*Work item*. Of all the lines below, output only those starting at the one with "14. Weighing: banks, ring" and ending at the one with "SemaphoreRace: Pool (I-7625)", both ends included, exactly as written.

*Provided data*.
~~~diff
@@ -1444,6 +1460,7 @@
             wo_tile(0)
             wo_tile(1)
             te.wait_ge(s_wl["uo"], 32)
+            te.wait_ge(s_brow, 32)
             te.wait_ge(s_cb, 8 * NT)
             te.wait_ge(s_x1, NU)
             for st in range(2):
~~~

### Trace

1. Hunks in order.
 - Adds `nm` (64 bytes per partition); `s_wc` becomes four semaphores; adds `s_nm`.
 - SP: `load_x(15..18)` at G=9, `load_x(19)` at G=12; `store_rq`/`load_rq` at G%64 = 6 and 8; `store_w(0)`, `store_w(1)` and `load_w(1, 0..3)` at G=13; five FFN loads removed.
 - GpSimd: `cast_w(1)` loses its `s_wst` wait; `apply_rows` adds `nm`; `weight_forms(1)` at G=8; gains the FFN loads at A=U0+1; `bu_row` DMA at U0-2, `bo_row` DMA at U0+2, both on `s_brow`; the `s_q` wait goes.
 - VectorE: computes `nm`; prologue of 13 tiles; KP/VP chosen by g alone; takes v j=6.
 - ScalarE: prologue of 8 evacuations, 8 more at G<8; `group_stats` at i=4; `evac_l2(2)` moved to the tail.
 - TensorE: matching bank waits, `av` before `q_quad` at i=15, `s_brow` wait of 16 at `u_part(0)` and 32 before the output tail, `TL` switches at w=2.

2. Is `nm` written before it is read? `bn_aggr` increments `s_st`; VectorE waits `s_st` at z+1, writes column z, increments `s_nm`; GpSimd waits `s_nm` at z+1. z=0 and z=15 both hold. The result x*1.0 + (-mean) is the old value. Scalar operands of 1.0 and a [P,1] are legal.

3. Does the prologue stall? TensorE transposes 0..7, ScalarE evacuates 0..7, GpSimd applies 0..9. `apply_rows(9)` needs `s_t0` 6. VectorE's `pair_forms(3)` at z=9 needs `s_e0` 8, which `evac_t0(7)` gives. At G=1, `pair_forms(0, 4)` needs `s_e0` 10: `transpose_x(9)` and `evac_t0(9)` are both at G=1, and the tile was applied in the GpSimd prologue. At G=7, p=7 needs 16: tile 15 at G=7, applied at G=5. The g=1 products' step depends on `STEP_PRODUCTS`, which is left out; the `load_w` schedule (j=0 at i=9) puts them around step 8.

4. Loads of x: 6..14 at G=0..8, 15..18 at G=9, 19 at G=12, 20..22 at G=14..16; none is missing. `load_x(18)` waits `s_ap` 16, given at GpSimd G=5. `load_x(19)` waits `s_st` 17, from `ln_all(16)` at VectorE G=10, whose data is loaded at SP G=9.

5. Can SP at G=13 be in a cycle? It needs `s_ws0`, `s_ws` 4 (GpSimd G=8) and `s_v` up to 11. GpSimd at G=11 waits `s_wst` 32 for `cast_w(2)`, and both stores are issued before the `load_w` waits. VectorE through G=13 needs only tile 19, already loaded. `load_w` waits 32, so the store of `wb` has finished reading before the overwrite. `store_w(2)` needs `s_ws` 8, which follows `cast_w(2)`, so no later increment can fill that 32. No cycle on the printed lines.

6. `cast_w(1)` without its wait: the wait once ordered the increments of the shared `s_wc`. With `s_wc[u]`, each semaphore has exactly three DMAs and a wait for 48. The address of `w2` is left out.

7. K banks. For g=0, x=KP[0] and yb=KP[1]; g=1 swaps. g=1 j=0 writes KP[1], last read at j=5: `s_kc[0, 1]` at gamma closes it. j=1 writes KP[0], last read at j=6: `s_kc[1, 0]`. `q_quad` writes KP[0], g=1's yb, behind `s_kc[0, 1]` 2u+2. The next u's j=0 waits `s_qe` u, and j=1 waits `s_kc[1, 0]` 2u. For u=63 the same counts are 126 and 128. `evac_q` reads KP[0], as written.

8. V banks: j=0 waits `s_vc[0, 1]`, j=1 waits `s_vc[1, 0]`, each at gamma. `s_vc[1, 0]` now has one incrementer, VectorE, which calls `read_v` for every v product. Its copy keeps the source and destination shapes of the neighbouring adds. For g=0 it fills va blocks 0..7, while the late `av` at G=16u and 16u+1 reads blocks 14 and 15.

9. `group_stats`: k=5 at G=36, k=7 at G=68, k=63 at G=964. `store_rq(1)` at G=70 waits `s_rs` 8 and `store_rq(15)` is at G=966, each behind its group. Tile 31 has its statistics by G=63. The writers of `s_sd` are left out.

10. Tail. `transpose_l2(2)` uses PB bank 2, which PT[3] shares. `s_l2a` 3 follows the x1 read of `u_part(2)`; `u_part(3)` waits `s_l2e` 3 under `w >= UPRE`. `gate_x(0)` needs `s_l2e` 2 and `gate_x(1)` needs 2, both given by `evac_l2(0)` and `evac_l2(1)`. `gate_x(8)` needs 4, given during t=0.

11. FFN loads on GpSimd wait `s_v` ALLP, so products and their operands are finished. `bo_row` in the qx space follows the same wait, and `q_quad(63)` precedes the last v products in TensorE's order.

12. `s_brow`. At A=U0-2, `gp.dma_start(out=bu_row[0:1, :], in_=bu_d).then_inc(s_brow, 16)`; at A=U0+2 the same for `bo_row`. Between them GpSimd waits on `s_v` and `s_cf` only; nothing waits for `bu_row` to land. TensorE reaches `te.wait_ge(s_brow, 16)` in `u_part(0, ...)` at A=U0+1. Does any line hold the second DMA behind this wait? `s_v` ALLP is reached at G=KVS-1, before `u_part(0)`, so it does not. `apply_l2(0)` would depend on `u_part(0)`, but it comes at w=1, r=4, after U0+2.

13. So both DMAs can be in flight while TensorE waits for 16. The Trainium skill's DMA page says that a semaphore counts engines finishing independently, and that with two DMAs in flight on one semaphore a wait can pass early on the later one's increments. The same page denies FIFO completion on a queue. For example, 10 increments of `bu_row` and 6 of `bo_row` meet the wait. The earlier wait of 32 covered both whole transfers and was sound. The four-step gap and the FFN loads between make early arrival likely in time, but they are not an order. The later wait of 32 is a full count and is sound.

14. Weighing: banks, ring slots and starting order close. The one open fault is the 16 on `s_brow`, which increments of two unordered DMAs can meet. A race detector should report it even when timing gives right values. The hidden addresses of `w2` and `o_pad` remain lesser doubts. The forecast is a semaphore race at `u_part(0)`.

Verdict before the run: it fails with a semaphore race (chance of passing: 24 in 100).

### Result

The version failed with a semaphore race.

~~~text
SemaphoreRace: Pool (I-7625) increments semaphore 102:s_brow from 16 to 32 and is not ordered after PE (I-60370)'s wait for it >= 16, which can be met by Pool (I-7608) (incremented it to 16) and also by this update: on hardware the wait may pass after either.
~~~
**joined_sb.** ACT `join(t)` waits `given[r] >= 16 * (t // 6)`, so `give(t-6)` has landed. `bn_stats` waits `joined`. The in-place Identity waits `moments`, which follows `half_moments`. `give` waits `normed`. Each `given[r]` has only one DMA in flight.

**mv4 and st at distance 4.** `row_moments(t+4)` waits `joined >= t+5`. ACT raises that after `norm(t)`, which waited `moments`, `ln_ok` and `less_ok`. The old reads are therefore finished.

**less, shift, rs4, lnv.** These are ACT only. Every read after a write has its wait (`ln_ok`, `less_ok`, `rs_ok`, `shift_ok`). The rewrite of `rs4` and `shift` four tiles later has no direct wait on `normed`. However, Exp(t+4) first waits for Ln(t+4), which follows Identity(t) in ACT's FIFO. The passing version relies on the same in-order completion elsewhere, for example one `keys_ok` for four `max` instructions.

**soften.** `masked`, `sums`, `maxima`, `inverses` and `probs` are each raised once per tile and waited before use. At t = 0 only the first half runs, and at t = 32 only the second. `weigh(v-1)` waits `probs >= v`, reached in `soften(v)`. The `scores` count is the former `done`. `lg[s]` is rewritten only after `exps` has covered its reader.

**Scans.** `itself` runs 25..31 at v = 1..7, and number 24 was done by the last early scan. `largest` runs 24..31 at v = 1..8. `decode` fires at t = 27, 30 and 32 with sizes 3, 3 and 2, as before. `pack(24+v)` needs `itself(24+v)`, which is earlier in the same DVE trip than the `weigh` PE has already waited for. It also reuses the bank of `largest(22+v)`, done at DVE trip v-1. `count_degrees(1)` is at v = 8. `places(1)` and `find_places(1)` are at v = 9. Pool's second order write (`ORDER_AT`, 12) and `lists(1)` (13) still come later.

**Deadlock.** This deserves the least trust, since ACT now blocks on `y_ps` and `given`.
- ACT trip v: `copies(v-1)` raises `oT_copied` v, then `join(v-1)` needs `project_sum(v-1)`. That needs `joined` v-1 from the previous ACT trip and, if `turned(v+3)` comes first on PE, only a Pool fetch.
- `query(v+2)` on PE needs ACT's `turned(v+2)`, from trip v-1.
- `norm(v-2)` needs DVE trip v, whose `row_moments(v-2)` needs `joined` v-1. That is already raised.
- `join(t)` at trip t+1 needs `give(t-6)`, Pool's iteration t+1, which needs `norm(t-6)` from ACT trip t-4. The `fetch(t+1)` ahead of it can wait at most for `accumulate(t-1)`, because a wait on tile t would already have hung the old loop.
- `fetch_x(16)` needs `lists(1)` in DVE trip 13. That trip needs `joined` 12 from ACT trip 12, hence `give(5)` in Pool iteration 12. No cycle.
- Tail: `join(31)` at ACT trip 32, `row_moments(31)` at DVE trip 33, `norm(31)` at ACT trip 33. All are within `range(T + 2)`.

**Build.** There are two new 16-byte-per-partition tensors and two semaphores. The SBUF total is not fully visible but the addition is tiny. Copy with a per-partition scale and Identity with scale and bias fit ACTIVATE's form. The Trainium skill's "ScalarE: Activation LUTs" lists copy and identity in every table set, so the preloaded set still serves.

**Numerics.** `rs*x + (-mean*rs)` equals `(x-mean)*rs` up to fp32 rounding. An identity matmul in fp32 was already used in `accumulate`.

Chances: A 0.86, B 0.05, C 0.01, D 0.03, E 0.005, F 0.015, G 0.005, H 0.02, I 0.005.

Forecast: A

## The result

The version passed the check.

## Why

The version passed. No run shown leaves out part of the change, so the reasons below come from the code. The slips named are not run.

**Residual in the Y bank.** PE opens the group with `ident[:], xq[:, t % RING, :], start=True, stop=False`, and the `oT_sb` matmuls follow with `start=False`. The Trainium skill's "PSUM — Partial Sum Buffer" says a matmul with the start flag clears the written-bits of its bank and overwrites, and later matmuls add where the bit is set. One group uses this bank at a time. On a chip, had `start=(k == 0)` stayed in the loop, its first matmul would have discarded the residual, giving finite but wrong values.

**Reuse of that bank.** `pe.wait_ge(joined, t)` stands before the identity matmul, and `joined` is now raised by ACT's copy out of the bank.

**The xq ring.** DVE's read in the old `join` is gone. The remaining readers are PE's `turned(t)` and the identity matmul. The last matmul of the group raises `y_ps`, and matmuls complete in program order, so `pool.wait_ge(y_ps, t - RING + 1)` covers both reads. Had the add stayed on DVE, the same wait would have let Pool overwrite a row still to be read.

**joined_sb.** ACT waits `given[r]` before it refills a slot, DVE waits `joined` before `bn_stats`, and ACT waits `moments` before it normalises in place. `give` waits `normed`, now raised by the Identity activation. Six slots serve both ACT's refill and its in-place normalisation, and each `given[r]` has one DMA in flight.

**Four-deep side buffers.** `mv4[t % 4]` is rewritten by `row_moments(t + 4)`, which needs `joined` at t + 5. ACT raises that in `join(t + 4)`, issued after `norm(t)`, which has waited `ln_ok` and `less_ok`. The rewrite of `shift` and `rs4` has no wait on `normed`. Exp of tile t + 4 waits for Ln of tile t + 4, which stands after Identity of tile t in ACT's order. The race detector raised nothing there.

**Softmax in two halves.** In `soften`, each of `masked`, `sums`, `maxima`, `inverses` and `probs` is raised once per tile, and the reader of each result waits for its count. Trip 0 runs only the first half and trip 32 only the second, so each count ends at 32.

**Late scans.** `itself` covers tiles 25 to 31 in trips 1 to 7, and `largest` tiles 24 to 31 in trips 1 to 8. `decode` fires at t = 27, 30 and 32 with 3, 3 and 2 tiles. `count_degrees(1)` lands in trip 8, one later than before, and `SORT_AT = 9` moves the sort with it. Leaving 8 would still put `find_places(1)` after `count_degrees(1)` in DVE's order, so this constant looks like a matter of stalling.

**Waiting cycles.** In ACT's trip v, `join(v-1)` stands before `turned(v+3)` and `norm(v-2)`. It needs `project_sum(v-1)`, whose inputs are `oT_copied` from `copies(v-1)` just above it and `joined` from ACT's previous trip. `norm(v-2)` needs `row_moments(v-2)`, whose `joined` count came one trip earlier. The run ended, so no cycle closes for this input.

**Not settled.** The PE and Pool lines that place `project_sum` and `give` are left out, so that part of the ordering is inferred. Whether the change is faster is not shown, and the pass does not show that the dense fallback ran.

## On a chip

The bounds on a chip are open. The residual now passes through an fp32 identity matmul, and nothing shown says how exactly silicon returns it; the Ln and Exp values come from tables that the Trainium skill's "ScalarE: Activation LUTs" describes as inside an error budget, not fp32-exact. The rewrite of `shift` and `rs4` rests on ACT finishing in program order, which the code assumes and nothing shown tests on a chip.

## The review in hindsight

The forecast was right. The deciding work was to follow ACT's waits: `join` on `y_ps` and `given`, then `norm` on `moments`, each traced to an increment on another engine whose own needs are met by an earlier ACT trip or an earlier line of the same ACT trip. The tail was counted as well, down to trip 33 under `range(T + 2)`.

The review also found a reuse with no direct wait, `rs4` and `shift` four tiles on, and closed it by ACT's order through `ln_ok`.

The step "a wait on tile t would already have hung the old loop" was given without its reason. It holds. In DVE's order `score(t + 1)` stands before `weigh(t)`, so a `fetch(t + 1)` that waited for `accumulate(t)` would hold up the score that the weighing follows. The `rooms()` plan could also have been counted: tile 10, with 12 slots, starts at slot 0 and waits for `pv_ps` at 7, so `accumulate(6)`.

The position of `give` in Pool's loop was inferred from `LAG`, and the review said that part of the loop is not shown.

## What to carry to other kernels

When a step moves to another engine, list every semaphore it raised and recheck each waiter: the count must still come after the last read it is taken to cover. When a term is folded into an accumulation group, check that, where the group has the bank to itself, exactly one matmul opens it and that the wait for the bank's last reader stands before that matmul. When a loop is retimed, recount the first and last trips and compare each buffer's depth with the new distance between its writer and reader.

---

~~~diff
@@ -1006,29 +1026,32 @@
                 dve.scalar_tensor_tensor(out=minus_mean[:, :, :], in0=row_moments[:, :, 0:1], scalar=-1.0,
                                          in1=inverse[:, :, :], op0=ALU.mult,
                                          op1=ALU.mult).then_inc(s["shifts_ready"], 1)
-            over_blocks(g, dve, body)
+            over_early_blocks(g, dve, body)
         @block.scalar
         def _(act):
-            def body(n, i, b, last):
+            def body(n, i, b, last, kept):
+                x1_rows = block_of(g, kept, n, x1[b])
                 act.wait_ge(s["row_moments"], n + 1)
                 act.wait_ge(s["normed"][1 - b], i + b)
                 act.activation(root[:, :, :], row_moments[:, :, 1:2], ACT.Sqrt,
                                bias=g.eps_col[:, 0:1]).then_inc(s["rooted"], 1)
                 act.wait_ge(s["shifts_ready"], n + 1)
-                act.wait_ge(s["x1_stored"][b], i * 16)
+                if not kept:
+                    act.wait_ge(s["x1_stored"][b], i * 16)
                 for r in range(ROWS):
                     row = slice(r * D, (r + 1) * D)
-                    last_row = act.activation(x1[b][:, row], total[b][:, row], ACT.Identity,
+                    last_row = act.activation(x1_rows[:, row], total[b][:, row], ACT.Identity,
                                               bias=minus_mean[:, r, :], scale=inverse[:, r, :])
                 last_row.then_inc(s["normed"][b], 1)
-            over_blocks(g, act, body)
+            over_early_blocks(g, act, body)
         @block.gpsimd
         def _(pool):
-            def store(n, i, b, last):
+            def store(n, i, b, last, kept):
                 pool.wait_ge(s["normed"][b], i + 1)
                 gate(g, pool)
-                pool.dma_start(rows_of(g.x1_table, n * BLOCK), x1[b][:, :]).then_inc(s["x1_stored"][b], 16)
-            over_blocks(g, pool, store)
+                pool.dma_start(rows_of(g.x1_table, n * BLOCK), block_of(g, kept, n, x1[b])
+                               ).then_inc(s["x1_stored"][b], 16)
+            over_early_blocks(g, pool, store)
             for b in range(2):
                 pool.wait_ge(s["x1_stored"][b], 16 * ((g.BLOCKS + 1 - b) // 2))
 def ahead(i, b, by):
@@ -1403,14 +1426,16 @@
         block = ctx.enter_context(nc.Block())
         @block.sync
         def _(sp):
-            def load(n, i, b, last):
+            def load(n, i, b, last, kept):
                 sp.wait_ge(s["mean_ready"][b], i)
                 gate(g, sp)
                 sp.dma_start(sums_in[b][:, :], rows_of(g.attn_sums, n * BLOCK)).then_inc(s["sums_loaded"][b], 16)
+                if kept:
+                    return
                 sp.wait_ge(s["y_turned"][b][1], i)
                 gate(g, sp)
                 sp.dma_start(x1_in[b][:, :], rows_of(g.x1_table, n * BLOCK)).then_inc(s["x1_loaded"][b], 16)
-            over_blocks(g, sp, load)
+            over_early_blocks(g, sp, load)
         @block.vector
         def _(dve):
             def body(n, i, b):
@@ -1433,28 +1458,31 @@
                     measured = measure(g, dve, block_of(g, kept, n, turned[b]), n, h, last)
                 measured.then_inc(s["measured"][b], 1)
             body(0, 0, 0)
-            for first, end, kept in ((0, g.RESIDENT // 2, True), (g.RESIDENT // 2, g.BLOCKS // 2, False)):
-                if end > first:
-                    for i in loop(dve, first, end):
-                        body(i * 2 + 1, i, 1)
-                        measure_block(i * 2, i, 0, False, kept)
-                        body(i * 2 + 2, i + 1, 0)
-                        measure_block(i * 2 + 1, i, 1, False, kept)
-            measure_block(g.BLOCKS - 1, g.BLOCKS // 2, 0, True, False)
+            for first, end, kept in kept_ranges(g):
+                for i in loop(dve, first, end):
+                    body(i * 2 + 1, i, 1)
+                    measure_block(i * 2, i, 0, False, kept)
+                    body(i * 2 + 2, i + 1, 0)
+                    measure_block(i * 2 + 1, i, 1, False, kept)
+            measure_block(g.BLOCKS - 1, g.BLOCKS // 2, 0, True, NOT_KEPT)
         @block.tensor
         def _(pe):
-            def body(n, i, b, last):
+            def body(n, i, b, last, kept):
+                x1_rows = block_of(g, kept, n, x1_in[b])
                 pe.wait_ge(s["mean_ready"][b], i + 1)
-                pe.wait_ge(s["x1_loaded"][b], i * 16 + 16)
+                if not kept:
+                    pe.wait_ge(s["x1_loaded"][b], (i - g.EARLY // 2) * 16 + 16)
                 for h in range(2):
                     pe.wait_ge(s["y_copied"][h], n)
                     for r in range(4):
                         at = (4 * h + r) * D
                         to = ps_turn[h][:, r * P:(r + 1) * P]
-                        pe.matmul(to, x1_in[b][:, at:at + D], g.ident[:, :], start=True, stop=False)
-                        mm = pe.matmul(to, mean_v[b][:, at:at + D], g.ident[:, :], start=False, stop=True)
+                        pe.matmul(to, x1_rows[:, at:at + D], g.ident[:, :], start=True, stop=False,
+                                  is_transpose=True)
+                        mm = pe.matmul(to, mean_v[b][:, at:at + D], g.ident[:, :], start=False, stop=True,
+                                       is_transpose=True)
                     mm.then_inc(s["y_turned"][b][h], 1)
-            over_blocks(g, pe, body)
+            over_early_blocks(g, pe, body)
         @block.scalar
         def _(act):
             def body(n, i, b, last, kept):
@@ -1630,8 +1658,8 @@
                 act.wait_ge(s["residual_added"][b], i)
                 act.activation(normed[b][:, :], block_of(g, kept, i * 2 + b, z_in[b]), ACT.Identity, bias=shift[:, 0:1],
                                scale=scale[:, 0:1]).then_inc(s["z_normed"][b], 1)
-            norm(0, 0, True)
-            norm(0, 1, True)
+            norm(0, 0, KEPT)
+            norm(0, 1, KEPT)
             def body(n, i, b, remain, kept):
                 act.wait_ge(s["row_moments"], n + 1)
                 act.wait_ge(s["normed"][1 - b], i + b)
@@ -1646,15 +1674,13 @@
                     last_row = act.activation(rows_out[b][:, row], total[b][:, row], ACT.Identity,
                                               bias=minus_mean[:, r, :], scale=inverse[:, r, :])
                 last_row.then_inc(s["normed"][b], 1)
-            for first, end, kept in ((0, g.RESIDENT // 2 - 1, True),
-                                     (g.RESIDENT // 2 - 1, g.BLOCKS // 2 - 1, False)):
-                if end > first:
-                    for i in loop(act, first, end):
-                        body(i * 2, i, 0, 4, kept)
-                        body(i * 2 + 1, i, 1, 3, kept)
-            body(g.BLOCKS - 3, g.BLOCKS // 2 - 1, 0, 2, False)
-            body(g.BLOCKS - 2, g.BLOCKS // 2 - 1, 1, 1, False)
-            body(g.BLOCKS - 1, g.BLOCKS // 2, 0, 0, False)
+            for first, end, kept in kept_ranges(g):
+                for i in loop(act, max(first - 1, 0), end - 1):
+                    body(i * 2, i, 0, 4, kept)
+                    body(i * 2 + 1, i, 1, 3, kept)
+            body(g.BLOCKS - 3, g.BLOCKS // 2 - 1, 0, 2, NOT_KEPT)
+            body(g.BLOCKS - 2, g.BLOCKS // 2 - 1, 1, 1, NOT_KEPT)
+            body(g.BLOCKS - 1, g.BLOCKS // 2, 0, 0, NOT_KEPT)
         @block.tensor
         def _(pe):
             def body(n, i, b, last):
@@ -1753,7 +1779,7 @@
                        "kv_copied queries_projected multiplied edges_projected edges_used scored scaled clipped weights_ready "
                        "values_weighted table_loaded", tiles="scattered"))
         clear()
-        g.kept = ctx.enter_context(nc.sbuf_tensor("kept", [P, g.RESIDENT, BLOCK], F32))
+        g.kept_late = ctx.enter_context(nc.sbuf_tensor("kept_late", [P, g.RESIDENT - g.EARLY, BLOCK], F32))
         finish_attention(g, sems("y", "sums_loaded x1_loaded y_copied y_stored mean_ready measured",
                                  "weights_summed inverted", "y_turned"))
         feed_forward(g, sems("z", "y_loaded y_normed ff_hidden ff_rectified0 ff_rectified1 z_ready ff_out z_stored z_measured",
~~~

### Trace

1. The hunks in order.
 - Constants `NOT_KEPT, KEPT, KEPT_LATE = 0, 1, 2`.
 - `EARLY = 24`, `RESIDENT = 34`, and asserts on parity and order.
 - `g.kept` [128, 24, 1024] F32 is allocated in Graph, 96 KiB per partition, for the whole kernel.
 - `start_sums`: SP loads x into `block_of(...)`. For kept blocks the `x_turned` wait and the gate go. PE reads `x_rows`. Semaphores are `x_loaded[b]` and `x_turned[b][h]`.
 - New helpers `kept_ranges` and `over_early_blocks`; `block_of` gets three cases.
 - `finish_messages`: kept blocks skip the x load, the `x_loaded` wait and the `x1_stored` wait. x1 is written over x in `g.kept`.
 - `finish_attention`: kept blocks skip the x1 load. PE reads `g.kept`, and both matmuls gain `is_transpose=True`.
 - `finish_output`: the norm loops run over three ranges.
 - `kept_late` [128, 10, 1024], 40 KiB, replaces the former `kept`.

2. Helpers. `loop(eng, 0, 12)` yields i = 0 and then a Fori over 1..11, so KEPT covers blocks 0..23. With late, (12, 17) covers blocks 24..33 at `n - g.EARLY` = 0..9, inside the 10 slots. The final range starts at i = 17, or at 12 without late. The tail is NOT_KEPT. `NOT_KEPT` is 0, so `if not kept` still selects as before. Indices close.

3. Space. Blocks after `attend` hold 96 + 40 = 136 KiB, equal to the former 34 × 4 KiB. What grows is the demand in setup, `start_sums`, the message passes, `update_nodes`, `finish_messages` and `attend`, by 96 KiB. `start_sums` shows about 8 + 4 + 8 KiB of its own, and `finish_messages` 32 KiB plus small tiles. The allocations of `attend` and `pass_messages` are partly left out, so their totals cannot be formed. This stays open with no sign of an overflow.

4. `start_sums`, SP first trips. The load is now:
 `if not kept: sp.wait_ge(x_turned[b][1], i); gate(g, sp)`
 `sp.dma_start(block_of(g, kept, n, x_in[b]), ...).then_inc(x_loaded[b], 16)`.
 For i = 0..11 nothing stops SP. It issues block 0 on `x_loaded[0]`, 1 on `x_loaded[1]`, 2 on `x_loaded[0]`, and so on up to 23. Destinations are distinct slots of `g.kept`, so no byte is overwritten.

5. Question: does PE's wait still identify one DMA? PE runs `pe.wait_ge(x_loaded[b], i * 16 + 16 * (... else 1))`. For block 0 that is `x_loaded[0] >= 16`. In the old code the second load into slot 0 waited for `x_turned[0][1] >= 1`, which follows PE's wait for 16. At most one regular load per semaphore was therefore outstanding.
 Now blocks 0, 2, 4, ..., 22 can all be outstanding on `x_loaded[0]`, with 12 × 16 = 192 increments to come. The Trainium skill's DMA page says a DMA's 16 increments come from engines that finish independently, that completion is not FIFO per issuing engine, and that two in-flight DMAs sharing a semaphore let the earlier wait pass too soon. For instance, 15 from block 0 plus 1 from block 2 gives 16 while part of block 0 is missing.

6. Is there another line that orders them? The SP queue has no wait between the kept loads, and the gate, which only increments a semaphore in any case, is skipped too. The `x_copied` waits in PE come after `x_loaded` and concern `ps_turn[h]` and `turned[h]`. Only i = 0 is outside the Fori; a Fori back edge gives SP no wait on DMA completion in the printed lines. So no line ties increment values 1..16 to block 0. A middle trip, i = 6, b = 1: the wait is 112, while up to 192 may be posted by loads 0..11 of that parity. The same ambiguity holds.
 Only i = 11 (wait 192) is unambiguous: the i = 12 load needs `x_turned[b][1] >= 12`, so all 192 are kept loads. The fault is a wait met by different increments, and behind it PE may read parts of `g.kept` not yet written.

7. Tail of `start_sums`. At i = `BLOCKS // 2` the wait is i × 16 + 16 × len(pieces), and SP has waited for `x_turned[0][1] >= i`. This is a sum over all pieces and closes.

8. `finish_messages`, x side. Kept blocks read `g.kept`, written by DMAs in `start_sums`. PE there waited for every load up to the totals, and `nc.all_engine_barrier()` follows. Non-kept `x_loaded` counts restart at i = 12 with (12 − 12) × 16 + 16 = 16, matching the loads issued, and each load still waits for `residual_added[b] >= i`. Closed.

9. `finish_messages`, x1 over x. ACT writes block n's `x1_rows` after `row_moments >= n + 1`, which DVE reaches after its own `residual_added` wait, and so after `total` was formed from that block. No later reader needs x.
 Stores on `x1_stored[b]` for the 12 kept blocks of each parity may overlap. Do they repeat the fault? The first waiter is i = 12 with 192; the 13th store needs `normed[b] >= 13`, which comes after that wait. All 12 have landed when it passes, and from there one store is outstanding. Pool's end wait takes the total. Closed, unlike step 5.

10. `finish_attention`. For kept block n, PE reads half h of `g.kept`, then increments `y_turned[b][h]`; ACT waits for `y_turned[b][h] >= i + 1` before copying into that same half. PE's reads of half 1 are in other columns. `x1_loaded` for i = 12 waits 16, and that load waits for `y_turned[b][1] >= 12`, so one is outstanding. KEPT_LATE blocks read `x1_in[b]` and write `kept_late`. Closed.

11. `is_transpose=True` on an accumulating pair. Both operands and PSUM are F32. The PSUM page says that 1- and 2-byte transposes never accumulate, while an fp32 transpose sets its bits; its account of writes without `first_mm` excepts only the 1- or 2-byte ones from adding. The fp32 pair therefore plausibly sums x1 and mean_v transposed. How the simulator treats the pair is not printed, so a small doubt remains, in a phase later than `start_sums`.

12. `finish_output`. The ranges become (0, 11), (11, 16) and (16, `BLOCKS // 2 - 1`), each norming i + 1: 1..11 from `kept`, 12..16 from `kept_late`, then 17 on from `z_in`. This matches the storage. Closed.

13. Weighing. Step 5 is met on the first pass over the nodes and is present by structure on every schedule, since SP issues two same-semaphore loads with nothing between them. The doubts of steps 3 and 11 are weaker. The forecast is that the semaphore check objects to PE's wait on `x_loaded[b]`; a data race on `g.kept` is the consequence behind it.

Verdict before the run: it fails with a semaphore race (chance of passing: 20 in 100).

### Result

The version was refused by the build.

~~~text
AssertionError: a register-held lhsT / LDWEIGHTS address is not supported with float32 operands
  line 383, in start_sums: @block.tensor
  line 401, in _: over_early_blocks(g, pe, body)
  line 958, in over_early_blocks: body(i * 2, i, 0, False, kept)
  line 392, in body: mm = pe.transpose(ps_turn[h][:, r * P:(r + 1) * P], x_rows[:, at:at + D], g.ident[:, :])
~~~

*Exercise output*.
14. Weighing: banks, ring slots and starting order close. The one open fault is the 16 on `s_brow`, which increments of two unordered DMAs can meet. A race detector should report it even when timing gives right values. The hidden addresses of `w2` and `o_pad` remain lesser doubts. The forecast is a semaphore race at `u_part(0)`.

Verdict before the run: it fails with a semaphore race (chance of passing: 24 in 100).

### Result

The version failed with a semaphore race.

~~~text
SemaphoreRace: Pool (I-7625) increments semaphore 102:s_brow from 16 to 32 and is not ordered after PE (I-60370)'s wait for it >= 16, which can be met by Pool (I-7608) (incremented it to 16) and also by this update: on hardware the wait may pass after either.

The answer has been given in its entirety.